The man nodded, already turning as if to carry out the order, but Vhomo’s next words made him pause.

"—But tell him we’ll be marching without him."

A brief silence fell between them, punctuated only by the whinnying of horses nearby and the faint call of herdsmen in the distance.

"He won’t reach us in time," Vhomo continued, voice steady. "By the time his warbands arrive, the goats will be gone, the sheep scattered, and our warriors angry that we let our land burn beneath our feet. We have a herd to protect. What excuse shall I give them while we cower and wait?"

The older man arched a brow. "You could call the herd inside the settlement. Fortify. Buy time. It would be wiser than risking everything on open ground."

Vhomo smiled thinly—the kind of smile that didn’t reach the eyes, but still told the truth.

"No," he said. "We will march at once. We are not sheep to hide behind walls while wolves circle. Our warriors will not tolerate timidity—not when the enemy treads on their own soil."

The man studied him for a long moment. Behind the sharp cheekbones and the fire of youth in his eyes, he saw it clearly now—not just the eagerness to fight, but the hunger for something greater. Vhomo didn’t want a shared victory.
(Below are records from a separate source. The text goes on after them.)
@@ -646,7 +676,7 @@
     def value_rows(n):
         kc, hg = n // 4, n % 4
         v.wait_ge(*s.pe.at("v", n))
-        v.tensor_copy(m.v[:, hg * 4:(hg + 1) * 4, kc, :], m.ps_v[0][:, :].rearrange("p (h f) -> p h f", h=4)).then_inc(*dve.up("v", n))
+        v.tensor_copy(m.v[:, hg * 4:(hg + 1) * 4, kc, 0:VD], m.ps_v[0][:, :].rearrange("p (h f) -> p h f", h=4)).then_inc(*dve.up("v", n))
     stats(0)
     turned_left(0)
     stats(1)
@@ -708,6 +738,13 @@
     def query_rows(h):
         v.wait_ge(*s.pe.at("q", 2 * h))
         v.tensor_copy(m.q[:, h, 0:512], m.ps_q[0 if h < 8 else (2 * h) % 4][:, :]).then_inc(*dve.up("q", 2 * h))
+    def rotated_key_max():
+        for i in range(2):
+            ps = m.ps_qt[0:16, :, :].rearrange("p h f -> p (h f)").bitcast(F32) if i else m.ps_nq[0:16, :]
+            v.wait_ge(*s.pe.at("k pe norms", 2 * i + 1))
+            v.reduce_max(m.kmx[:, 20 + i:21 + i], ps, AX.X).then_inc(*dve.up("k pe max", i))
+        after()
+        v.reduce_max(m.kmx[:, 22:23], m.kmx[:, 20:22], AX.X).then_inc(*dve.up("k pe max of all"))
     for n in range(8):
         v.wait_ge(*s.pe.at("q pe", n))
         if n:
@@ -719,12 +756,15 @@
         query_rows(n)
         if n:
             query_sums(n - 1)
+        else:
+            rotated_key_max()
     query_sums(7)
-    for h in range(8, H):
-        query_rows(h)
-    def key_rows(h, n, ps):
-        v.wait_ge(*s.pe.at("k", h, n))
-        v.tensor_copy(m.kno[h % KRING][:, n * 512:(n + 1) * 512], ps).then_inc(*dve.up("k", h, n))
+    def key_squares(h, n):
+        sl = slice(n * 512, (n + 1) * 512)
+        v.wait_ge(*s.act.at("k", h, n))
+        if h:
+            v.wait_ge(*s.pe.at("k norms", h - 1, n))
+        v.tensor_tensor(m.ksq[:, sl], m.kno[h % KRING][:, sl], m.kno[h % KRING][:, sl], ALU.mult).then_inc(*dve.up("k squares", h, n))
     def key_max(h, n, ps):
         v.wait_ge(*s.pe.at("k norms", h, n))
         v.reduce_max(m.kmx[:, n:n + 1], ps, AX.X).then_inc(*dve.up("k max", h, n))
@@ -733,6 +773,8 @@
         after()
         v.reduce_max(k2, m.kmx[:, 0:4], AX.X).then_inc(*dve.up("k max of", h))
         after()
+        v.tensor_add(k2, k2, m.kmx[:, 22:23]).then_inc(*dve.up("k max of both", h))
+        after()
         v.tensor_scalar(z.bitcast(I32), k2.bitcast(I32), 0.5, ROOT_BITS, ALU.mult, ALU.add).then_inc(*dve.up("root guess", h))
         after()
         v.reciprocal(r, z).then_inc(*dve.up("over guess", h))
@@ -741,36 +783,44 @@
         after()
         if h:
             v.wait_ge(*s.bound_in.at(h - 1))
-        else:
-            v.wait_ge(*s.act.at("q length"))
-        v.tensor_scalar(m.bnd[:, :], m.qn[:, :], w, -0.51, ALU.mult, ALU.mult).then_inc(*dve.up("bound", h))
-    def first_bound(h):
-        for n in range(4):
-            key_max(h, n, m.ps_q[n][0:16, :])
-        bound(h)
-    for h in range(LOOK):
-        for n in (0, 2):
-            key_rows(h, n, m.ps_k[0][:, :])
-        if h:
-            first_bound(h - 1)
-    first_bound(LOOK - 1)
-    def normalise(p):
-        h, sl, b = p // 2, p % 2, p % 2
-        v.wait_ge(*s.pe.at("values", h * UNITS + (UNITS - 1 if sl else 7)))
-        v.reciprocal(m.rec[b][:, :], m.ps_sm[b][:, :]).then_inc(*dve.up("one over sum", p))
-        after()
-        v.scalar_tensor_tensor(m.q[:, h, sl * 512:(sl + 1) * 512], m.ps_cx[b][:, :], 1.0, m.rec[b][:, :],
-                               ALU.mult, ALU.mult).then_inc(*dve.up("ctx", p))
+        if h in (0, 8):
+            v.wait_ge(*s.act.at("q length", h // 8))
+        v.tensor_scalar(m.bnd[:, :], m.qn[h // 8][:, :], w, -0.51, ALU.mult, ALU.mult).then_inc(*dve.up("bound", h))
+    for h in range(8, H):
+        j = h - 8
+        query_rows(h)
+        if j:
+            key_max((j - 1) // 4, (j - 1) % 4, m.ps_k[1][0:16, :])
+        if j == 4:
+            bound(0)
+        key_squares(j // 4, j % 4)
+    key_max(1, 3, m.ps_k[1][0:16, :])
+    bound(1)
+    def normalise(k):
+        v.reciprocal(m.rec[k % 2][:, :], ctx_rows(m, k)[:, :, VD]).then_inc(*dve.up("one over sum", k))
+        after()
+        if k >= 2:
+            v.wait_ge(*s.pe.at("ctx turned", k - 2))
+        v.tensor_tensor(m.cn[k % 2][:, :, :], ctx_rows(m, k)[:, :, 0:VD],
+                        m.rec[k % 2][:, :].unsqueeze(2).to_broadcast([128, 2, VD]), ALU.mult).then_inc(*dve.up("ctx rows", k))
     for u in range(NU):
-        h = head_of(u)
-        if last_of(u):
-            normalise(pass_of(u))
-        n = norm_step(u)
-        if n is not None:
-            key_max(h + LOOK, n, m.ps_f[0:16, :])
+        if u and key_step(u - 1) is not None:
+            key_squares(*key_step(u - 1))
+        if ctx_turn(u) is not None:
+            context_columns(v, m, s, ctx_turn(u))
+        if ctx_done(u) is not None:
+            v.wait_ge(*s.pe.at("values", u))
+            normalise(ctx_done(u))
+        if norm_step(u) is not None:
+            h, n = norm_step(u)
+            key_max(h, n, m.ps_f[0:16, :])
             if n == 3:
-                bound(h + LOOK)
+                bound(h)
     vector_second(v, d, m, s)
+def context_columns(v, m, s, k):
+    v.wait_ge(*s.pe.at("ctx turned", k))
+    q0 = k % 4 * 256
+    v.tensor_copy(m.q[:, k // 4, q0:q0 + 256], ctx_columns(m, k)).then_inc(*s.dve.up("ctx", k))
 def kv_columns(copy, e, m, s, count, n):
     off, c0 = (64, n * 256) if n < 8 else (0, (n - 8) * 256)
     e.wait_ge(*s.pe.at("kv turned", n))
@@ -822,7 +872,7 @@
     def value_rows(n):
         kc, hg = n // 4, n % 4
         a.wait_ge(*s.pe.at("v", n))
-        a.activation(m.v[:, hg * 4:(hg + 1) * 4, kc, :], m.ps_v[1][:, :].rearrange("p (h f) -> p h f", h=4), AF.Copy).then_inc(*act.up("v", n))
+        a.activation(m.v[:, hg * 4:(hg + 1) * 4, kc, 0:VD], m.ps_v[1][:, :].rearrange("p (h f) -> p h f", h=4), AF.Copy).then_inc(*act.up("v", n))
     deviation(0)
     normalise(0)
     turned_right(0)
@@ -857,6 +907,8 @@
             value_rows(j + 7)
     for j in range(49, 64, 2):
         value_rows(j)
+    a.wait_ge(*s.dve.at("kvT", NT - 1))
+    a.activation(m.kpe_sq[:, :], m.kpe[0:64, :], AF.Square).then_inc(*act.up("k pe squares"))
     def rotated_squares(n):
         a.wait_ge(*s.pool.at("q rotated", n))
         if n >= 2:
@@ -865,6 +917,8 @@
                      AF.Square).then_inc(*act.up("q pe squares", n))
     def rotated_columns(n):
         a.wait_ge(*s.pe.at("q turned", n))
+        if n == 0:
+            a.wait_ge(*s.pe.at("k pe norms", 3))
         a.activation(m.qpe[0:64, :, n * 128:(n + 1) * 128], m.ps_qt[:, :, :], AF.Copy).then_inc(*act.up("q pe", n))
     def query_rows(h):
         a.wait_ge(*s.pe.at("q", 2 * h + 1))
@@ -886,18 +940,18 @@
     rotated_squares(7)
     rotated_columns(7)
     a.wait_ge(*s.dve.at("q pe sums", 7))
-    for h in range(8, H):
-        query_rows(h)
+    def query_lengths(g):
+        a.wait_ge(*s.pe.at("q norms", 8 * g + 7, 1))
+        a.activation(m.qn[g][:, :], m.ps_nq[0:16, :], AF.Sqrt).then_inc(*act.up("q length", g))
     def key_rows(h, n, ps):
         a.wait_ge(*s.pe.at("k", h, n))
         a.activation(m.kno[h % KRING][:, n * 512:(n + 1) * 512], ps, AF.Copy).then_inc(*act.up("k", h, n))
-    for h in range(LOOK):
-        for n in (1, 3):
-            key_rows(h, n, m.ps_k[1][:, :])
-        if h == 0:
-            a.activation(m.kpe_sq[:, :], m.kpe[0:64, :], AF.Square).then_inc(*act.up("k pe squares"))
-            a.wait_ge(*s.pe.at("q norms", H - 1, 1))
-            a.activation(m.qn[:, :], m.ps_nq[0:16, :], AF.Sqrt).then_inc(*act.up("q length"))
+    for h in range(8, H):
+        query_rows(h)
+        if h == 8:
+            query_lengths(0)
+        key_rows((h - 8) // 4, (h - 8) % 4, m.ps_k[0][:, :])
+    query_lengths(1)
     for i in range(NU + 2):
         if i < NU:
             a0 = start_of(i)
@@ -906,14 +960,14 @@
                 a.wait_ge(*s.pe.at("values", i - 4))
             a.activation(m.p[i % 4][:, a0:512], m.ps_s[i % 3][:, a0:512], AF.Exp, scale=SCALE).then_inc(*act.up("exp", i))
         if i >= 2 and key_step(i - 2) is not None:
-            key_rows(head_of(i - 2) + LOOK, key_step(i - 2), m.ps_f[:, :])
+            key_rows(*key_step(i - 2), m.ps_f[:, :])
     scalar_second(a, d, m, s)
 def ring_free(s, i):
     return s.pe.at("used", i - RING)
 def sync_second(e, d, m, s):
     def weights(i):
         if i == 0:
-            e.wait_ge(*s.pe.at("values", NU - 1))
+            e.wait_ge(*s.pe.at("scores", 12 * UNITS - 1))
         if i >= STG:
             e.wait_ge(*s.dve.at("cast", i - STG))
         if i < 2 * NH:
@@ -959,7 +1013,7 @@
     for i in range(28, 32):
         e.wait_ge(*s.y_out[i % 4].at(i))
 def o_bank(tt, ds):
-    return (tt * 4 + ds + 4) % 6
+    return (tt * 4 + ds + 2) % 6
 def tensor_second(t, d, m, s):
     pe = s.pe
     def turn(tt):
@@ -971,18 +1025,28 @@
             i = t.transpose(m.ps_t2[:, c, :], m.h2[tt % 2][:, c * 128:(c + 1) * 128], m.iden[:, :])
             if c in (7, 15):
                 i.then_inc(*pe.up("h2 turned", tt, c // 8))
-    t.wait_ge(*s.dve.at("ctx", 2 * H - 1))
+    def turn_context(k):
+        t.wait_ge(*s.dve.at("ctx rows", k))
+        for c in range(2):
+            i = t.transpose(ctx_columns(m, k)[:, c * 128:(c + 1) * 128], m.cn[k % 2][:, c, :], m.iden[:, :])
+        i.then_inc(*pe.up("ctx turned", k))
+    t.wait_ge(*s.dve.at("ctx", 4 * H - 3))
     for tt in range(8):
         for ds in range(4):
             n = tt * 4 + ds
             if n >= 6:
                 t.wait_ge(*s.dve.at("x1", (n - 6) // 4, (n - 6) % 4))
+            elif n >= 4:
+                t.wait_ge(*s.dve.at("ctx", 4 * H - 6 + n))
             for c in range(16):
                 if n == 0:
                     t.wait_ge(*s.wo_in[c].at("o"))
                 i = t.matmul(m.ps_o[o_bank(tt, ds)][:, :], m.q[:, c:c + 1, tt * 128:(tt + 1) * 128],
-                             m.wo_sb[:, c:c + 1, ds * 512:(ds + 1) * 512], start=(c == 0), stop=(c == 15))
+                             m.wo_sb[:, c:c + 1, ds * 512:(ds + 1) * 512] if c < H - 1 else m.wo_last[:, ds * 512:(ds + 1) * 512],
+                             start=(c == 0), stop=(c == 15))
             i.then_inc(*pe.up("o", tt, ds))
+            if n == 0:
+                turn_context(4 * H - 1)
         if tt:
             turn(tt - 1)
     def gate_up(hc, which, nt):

He wanted his moment. A triumph unmarred by his father’s shadow or his brothers’ names. He wanted no one to claim what would soon be his. fɾeewebnoveℓ.co๓

"I see," the man said at last "Then shall I raise the warriors?"

"Yes," Vhomo said. "Send word. Let every clan and household hear of the Chorsi aggression. Tell them our herds have been threatened and that our blood will not be spilled without answer. "

He paused, eyes fixed on the distant hills, as if already watching the coming battle unfold.

"Let them rise as one, and ride as stormclouds roll down these mountains."

The older man gave a small nod, turned, and left to carry out the order. Vhomo remained where he stood, feeling the wind lift through the valley, ruffling his cloak like the wings of something ancient.

He had made his choice.

But in this stillness, before the first cry of war—Vhomo let himself believe, if only for a moment, that he was already victorious.